«После всех испытанных напастей, — заметил Бенкендорф, — это радостное событие было первым проблеском и как бы началом новой, лучшей эпохи в его жизни. В прошедшем всё было омрачено печалями и бедствиями, над будущим висела, казалось, такая же чёрная туча. Война в Польше, бунт в западных губерниях, страшная смертность в столицах, мятеж на Сенной и в военных поселениях — всё это мало обещало хорошего. И вдруг всё изменилось; с каждым курьером стали приходить одна за другой добрые вести»
[267].
Одной из самых приятных вестей стало принесённое князем Суворовым, внуком легендарного полководца, известие о взятии Варшавы. Польская столица была обложена войсками Паскевича в начале августа. Главнокомандующий передал осаждённым обращение Николая I, в последний раз обещавшего амнистию при условии добровольной сдачи оружия и подчинения императорской власти. Депутаты сейма отвергли предложение: «Поляки подняли оружие за национальную независимость в тех пределах, какие издревле отделяли их от России; народное правление ожидает извещения… в какой мере Его Величеству Императору благо-угодно исполнить их желание».

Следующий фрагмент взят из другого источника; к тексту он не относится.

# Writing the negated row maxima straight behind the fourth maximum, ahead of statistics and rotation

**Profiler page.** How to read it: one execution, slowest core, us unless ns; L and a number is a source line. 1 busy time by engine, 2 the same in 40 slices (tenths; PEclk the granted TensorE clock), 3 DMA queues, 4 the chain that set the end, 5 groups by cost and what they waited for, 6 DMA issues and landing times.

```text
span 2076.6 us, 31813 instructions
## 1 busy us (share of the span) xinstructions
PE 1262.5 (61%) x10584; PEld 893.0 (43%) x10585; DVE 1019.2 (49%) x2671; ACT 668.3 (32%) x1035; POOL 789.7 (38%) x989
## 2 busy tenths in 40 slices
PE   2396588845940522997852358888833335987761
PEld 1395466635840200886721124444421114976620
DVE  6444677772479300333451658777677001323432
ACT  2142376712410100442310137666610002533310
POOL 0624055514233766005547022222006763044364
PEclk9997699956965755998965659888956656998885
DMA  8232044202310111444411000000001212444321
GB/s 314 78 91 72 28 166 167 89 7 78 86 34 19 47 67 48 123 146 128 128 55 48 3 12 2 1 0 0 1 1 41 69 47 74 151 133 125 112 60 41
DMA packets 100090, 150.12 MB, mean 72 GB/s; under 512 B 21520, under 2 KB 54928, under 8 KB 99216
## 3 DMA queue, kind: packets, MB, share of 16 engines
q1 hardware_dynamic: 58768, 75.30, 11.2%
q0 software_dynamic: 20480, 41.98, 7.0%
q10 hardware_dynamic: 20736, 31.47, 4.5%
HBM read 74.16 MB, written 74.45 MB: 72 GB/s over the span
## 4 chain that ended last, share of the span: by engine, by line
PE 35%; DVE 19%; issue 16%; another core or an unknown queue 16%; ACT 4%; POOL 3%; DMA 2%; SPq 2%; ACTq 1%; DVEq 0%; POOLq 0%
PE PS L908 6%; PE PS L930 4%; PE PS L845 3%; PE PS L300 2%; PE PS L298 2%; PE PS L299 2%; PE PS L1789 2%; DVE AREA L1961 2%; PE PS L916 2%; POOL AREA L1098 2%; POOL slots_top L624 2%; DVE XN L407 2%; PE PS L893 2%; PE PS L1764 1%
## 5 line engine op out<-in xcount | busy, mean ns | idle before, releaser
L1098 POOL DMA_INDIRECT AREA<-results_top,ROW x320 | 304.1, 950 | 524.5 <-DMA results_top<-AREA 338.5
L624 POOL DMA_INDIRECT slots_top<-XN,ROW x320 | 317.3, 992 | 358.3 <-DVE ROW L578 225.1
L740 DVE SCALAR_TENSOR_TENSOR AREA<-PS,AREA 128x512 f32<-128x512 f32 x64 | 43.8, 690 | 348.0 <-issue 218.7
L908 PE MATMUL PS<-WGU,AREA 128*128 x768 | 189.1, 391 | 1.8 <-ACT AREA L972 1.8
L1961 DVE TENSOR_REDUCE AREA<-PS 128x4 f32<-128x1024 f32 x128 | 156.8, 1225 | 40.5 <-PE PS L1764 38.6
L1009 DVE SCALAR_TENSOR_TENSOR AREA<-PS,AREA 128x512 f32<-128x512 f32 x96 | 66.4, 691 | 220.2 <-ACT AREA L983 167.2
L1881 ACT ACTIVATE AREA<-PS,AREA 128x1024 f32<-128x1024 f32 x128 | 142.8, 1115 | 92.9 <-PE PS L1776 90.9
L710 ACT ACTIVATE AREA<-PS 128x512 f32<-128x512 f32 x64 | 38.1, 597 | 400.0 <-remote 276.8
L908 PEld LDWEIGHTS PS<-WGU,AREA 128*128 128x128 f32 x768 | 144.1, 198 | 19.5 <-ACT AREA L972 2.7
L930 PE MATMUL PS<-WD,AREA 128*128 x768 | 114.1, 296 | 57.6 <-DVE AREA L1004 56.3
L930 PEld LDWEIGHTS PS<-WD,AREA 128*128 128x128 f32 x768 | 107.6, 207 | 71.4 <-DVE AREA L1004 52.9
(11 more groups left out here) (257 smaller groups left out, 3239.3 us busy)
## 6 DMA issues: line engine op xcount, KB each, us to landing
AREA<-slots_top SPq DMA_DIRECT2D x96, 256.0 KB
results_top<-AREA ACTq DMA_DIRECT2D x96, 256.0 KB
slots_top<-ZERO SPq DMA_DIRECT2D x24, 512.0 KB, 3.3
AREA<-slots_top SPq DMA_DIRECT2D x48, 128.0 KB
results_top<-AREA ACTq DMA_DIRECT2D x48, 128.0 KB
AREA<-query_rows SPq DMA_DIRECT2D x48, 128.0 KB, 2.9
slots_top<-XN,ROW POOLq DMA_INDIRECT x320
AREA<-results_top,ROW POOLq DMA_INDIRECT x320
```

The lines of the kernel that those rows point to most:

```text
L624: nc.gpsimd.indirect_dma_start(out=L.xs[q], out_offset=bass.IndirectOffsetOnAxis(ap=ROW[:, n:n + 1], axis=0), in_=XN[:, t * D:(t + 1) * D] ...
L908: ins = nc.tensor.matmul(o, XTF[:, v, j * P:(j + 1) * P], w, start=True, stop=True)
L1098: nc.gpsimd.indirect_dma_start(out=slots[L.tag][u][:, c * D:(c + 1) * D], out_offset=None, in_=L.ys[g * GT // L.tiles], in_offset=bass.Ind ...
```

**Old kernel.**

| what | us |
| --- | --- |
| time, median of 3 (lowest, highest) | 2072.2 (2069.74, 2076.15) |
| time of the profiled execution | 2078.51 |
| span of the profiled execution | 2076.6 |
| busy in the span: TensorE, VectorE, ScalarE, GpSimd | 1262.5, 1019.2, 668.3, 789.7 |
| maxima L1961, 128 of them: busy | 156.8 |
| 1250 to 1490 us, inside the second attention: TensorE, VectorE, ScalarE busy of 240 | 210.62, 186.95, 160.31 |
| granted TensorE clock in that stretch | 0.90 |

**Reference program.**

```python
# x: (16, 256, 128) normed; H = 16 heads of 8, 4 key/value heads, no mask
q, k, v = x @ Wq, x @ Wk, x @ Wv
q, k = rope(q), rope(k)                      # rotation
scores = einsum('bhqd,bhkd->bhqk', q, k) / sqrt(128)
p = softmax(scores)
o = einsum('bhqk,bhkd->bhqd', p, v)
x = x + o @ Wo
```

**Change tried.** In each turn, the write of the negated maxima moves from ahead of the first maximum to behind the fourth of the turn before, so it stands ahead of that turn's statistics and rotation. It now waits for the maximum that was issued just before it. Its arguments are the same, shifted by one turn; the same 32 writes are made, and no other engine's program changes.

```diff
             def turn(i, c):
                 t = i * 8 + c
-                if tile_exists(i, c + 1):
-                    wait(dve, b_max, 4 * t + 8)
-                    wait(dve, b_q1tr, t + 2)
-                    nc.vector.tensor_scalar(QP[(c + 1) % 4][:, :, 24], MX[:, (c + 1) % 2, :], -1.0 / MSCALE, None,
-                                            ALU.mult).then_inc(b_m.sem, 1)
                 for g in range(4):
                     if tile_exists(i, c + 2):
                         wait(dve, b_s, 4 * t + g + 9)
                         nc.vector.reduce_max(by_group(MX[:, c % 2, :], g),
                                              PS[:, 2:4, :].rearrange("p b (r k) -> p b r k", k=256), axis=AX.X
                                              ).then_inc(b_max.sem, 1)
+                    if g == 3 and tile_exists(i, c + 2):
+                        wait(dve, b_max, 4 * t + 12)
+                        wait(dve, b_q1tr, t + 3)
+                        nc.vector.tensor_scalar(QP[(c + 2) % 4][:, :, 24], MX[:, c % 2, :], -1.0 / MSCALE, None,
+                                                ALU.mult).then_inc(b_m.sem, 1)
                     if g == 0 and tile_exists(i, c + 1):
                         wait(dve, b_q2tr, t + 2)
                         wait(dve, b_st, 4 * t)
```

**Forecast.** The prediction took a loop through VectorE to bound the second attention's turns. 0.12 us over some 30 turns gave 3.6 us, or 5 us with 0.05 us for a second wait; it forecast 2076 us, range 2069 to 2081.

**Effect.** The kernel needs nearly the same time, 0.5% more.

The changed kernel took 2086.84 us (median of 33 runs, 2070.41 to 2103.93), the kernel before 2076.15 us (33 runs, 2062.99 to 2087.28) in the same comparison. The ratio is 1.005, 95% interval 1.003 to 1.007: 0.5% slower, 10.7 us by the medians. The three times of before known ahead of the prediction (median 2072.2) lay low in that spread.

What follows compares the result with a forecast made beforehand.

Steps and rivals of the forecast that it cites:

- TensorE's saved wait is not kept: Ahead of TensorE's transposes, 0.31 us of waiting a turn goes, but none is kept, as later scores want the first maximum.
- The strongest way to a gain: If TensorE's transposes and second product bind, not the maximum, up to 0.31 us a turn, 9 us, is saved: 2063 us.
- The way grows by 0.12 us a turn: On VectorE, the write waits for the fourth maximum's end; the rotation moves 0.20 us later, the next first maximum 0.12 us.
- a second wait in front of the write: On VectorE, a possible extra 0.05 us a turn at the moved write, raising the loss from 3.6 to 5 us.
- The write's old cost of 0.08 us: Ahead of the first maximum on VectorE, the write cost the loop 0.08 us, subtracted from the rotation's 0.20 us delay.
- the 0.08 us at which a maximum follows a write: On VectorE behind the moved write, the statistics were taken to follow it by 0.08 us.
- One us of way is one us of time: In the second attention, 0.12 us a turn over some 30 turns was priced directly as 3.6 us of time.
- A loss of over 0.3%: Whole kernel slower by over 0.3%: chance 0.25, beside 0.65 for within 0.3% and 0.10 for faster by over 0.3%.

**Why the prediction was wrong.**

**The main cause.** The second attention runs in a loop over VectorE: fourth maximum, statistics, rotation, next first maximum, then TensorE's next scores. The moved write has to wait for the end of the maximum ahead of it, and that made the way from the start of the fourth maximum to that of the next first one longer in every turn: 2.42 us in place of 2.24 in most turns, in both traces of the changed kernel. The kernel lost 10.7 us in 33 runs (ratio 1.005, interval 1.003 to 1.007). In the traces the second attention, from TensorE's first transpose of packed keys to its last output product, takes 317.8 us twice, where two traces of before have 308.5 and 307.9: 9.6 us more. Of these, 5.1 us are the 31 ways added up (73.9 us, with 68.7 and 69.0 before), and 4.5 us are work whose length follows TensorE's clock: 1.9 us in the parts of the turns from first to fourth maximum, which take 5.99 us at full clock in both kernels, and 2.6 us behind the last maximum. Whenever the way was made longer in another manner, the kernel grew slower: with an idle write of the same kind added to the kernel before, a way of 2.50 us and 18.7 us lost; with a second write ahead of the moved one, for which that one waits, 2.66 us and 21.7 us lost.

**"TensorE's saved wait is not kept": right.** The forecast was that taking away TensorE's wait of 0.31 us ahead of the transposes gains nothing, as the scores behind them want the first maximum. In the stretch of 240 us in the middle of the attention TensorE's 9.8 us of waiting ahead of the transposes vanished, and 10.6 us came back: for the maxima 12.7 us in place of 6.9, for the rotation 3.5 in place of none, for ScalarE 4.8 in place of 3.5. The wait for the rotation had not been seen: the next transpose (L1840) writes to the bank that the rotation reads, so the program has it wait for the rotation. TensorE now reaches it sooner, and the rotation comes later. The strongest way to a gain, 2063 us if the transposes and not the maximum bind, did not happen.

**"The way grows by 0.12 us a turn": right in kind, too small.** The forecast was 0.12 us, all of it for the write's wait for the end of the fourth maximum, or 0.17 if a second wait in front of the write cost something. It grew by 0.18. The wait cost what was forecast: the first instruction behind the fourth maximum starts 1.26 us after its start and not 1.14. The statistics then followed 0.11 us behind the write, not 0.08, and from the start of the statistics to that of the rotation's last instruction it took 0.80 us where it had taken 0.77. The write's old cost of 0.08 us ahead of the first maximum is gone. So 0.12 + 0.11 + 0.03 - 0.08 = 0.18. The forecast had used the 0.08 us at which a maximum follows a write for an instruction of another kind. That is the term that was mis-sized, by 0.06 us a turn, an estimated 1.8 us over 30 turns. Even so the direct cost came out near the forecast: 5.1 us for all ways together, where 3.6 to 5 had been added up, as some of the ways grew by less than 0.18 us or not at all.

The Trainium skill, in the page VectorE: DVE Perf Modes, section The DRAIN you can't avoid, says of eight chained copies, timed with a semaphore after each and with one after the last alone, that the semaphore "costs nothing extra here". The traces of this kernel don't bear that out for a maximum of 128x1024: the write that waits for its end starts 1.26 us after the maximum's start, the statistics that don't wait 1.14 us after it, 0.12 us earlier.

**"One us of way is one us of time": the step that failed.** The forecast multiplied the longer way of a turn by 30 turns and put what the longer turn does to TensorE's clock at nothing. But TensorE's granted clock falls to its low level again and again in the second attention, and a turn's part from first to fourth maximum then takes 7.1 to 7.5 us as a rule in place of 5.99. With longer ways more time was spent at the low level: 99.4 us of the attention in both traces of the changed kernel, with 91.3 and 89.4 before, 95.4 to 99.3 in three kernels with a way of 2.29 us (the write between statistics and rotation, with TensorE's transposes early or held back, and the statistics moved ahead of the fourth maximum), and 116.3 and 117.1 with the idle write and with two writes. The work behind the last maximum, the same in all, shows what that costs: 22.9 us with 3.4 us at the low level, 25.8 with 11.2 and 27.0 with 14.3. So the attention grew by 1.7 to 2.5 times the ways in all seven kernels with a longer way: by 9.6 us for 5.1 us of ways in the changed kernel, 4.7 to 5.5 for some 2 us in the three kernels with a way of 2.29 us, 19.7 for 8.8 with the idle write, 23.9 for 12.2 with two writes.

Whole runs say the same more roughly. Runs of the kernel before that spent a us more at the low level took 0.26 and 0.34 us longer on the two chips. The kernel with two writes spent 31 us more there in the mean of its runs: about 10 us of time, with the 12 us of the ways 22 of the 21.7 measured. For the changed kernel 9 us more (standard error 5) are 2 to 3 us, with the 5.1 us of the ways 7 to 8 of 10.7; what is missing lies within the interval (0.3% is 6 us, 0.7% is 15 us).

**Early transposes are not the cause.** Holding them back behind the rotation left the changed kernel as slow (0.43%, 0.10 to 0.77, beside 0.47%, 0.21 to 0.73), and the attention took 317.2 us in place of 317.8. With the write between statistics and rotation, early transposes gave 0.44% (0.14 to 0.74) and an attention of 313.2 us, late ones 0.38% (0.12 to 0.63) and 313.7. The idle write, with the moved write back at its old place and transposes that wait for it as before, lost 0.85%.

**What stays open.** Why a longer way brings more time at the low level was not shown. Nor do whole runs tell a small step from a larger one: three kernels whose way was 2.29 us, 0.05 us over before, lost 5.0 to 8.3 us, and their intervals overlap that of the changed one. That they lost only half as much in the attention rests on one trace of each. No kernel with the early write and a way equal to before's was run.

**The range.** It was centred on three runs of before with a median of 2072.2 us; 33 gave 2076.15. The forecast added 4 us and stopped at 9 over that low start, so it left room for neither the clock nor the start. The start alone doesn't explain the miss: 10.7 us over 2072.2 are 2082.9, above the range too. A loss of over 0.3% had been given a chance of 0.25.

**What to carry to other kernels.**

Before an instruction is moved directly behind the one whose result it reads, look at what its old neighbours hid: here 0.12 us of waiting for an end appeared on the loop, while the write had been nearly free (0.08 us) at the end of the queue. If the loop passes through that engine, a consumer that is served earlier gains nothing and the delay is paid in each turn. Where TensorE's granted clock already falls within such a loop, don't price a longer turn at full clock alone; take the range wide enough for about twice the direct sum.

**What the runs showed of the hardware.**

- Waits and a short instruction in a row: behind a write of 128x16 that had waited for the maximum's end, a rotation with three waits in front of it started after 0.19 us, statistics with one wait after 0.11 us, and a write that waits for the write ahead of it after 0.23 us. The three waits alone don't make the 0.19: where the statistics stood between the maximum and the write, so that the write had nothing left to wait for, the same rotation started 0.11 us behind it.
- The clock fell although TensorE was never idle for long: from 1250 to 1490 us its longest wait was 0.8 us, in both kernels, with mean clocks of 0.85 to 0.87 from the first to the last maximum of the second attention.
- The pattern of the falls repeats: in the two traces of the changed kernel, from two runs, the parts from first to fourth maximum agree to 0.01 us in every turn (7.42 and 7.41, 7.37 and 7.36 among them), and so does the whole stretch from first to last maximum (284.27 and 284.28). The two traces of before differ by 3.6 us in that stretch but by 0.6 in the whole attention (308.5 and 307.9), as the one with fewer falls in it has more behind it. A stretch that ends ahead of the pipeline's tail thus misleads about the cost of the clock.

Русские полки шли на штурм Варшавы с песнями (к примеру, такой: «Ах, на что было огород городить, ах, на что было капусту садить…»). 26 августа, в годовщину Бородинского сражения, Варшава пала. Это совпадение дало название пушкинскому стихотворению «Бородинская годовщина», вызвавшему столько споров и среди друзей, и среди потомков:
Сбылось — и в день Бородина
Вновь наши вторглись знамена
В проломы падшей вновь Варшавы;
И Польша, как бегущий полк,
Во прах бросает стяг кровавый —
И бунт раздавленный умолк.
...
Сильна ли Русь? Война, и мор,
И бунт, и внешних бурь напор
Её, беснуясь, потрясали —
Смотрите ж: всё стоит она!
А вкруг её волненья пали —
И Польши участь решена…
Двадцать шестого сентября прекратилось последнее организованное сопротивление польских мятежников. Паскевич стал светлейшим князем Варшавским. «Ах, зачем я не стоял за тобой по-прежнему в рядах тех, кои мстили за честь России; больно носить мундир — и в таковые дни быть прикованным к столу, подобно мне несчастному», — писал растроганный Николай своему «отцу-командиру»
[268].
Пришёл октябрь 1831 года. «Бедствия, целый год тяготевшие над Россией, миновали, — писал Бенкендорф. — Не было больше ни войны, ни бунтов, ни холеры. Государь, прежде разделив с Москвой угрожавшую ей опасность, пожелал теперь снова видеть древнюю столицу в ту минуту, когда с восстановлением мира и спокойствия исчезли все опасения»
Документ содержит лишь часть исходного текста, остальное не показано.